• Source material:

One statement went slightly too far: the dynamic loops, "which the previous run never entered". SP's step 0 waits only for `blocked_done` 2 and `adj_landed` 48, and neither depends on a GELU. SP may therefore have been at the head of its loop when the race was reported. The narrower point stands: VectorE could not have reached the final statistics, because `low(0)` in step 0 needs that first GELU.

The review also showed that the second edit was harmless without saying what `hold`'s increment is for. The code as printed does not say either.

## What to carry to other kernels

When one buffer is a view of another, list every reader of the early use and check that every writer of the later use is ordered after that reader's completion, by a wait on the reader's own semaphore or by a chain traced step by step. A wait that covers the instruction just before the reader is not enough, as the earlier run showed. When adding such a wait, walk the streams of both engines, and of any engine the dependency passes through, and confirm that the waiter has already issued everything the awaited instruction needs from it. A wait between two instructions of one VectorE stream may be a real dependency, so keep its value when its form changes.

* * *

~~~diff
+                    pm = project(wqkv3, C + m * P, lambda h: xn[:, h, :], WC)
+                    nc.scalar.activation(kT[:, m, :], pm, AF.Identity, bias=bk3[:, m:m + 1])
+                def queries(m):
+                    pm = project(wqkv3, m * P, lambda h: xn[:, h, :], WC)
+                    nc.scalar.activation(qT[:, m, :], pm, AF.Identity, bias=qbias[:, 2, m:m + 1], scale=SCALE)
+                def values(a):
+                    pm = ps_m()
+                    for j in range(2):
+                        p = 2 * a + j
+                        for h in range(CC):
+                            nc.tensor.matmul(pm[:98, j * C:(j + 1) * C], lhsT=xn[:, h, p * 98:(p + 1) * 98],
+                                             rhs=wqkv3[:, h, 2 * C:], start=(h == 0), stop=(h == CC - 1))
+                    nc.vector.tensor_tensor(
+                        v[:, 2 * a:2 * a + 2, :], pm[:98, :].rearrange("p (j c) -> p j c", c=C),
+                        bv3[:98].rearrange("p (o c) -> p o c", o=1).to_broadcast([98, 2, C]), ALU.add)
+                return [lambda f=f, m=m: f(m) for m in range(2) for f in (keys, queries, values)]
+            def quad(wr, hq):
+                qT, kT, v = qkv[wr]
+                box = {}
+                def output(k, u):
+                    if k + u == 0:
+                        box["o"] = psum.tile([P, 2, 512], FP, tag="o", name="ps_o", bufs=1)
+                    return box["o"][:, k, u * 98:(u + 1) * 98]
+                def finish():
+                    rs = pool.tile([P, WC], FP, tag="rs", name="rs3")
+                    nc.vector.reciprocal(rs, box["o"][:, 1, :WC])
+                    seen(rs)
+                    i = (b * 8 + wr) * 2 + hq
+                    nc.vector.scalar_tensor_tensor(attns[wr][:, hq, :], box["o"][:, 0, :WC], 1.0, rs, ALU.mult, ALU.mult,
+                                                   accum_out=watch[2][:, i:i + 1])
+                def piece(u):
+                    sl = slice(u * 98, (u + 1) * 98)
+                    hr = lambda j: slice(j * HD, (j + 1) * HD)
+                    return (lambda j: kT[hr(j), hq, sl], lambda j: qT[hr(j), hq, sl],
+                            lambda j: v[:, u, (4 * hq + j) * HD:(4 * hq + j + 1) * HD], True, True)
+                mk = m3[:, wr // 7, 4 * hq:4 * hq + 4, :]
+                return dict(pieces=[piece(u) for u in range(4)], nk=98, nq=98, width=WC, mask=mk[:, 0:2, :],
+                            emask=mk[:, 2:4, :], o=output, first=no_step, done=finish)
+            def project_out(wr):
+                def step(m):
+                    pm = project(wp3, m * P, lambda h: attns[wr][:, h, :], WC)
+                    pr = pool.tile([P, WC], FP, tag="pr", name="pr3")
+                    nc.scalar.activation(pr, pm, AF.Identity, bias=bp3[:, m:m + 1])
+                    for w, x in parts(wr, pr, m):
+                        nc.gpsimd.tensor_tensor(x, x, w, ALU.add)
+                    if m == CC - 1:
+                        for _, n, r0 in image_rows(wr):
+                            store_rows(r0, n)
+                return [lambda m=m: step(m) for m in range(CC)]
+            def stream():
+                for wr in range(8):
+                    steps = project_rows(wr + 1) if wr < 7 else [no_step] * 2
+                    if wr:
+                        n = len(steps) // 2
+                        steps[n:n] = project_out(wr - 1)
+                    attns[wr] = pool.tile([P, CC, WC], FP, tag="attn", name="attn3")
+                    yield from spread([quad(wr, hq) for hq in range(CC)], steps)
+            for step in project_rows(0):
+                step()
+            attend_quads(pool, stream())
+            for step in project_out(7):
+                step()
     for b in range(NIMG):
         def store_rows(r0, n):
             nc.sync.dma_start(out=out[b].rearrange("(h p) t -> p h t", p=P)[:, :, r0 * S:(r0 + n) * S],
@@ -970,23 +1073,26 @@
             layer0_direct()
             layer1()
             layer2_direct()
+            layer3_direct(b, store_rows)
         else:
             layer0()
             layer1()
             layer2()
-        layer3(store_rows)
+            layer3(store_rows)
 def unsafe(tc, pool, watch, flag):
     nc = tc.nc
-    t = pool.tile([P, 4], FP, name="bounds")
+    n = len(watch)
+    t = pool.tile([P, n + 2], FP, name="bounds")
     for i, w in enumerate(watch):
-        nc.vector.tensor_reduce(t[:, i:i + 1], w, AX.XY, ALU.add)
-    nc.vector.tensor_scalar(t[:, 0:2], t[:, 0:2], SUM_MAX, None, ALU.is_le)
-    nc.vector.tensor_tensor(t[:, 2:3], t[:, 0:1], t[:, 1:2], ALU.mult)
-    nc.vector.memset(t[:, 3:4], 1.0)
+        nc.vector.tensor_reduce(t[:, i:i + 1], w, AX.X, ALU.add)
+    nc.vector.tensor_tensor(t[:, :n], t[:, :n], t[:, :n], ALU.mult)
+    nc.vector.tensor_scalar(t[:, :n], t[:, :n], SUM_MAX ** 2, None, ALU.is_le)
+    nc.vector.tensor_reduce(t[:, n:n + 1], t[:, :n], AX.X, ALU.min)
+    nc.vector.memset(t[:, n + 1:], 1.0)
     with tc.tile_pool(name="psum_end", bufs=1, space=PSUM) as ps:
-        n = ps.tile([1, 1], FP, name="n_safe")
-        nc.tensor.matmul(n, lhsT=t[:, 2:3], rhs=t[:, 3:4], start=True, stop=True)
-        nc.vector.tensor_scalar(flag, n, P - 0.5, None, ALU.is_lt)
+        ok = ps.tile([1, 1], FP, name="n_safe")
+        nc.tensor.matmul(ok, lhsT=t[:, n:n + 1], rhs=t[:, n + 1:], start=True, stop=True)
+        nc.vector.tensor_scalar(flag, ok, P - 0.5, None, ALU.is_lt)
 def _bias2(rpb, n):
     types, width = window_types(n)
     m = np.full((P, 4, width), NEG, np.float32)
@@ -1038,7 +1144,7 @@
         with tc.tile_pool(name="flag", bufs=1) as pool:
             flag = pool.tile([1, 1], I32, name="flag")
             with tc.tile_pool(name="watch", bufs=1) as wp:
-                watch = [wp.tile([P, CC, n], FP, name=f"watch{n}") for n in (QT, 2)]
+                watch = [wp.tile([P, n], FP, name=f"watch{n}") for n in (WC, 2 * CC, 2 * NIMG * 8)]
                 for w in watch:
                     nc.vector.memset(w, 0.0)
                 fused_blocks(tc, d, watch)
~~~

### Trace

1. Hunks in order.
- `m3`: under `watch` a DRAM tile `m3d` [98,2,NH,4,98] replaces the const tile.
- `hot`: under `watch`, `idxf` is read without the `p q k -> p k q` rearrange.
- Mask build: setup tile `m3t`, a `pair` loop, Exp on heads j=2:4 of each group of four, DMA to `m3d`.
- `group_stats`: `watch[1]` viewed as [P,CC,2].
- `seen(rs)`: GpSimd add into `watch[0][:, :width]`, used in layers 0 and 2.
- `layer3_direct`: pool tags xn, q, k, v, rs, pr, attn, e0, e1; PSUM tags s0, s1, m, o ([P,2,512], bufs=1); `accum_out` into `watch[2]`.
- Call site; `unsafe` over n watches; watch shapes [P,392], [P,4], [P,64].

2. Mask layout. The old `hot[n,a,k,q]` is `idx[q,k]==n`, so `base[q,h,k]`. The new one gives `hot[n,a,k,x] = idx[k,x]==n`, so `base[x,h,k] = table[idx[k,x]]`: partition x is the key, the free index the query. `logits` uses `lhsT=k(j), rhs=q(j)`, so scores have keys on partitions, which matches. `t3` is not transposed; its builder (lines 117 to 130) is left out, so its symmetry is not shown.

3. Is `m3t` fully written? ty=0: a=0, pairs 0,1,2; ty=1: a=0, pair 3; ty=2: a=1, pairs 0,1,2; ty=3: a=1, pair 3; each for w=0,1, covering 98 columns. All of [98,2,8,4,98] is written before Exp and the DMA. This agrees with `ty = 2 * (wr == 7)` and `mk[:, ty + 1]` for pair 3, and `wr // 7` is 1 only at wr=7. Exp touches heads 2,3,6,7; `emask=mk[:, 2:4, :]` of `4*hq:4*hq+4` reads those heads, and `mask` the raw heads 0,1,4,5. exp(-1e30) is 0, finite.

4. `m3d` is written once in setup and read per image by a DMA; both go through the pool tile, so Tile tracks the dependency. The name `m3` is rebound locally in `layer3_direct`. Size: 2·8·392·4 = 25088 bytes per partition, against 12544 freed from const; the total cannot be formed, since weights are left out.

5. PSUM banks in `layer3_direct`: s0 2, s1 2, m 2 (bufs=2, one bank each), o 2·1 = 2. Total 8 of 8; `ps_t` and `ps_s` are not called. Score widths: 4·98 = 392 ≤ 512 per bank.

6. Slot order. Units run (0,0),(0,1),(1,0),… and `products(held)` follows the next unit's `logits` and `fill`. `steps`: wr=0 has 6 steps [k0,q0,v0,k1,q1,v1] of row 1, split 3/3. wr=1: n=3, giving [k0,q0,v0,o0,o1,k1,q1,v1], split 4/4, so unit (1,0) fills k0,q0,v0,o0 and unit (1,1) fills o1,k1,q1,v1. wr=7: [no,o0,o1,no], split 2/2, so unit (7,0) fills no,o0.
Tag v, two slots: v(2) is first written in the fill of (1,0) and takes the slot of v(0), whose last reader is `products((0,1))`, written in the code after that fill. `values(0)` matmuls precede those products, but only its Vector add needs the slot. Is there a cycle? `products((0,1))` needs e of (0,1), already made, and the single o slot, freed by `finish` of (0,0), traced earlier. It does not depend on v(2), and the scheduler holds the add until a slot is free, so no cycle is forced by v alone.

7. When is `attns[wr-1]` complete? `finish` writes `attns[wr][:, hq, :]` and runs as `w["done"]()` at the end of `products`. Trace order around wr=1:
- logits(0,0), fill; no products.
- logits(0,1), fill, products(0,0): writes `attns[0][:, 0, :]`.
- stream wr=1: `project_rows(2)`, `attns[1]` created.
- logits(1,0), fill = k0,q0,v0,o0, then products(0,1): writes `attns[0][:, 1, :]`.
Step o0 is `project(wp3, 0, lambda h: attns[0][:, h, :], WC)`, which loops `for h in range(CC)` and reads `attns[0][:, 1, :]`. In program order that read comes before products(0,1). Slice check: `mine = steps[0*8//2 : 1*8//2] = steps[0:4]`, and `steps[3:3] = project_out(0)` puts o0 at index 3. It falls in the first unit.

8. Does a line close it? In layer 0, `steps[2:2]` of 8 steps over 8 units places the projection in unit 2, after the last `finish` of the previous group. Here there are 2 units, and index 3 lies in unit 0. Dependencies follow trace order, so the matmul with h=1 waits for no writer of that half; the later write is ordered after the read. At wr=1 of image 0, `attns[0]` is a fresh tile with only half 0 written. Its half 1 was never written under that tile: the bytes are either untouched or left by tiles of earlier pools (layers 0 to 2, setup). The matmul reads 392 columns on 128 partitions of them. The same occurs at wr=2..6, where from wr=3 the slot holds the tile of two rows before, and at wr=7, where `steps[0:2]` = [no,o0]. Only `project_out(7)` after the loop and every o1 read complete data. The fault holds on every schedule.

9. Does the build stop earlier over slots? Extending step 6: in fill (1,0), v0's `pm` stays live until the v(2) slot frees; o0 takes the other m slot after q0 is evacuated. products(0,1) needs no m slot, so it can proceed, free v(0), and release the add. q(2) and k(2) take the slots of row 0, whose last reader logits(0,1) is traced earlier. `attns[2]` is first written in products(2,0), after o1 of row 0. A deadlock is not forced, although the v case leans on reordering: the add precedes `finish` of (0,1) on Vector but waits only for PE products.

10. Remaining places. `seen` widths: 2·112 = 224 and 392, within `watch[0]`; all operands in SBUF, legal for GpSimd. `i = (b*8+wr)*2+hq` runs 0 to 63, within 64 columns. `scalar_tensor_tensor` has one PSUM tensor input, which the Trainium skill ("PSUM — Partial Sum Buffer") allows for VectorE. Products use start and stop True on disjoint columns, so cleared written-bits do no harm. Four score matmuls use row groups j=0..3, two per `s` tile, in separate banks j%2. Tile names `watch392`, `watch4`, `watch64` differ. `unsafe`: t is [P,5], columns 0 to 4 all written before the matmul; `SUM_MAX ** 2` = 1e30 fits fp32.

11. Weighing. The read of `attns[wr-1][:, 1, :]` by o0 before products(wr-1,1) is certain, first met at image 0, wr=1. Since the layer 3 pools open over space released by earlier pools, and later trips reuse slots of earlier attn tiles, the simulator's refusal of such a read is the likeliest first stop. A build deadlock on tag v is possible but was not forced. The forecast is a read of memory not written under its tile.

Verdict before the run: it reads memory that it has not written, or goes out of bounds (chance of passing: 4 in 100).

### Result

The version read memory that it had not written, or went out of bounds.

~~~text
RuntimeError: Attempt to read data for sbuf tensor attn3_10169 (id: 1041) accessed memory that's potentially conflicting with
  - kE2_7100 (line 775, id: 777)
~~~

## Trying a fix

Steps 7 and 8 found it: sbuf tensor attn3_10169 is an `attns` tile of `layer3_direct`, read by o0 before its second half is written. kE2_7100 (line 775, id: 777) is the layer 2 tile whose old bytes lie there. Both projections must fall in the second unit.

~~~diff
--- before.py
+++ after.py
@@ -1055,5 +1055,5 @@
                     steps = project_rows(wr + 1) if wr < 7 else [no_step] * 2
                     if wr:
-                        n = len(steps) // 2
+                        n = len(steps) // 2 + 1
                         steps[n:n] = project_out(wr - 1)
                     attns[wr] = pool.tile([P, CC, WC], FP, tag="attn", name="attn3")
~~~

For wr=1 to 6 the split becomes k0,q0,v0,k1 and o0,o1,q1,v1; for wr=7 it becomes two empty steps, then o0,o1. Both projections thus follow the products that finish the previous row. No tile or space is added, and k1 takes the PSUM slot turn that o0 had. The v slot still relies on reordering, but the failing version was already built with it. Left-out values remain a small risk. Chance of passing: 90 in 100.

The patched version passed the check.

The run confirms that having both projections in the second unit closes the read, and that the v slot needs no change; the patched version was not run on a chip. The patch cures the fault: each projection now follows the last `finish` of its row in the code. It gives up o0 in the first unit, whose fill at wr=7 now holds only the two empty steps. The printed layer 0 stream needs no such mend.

• Task to carry out:
Each line of the entries that contains the word "widths" should be listed.

• Written solution:
5. PSUM banks in `layer3_direct`: s0 2, s1 2, m 2 (bufs=2, one bank each), o 2·1 = 2. Total 8 of 8; `ps_t` and `ps_s` are not called. Score widths: 4·98 = 392 ≤ 512 per bank.
10. Remaining places. `seen` widths: 2·112 = 224 and 392, within `watch[0]`; all operands in SBUF, legal for GpSimd. `i = (b*8+wr)*2+hq` runs 0 to 63, within 64 columns. `scalar_tensor_tensor` has one PSUM tensor input, which the Trainium skill ("PSUM — Partial Sum Buffer") allows for VectorE. Products use start and stop True on disjoint columns, so cleared written-bits do no harm. Four score matmuls use row groups j=0..3, two per `s` tile, in separate banks j%2. Tile names `watch392`, `watch4`, `watch64` differ. `unsafe`: t is [P,5], columns 0 to 4 all written before the matmul; `SUM_MAX ** 2` = 1e30 fits fp32.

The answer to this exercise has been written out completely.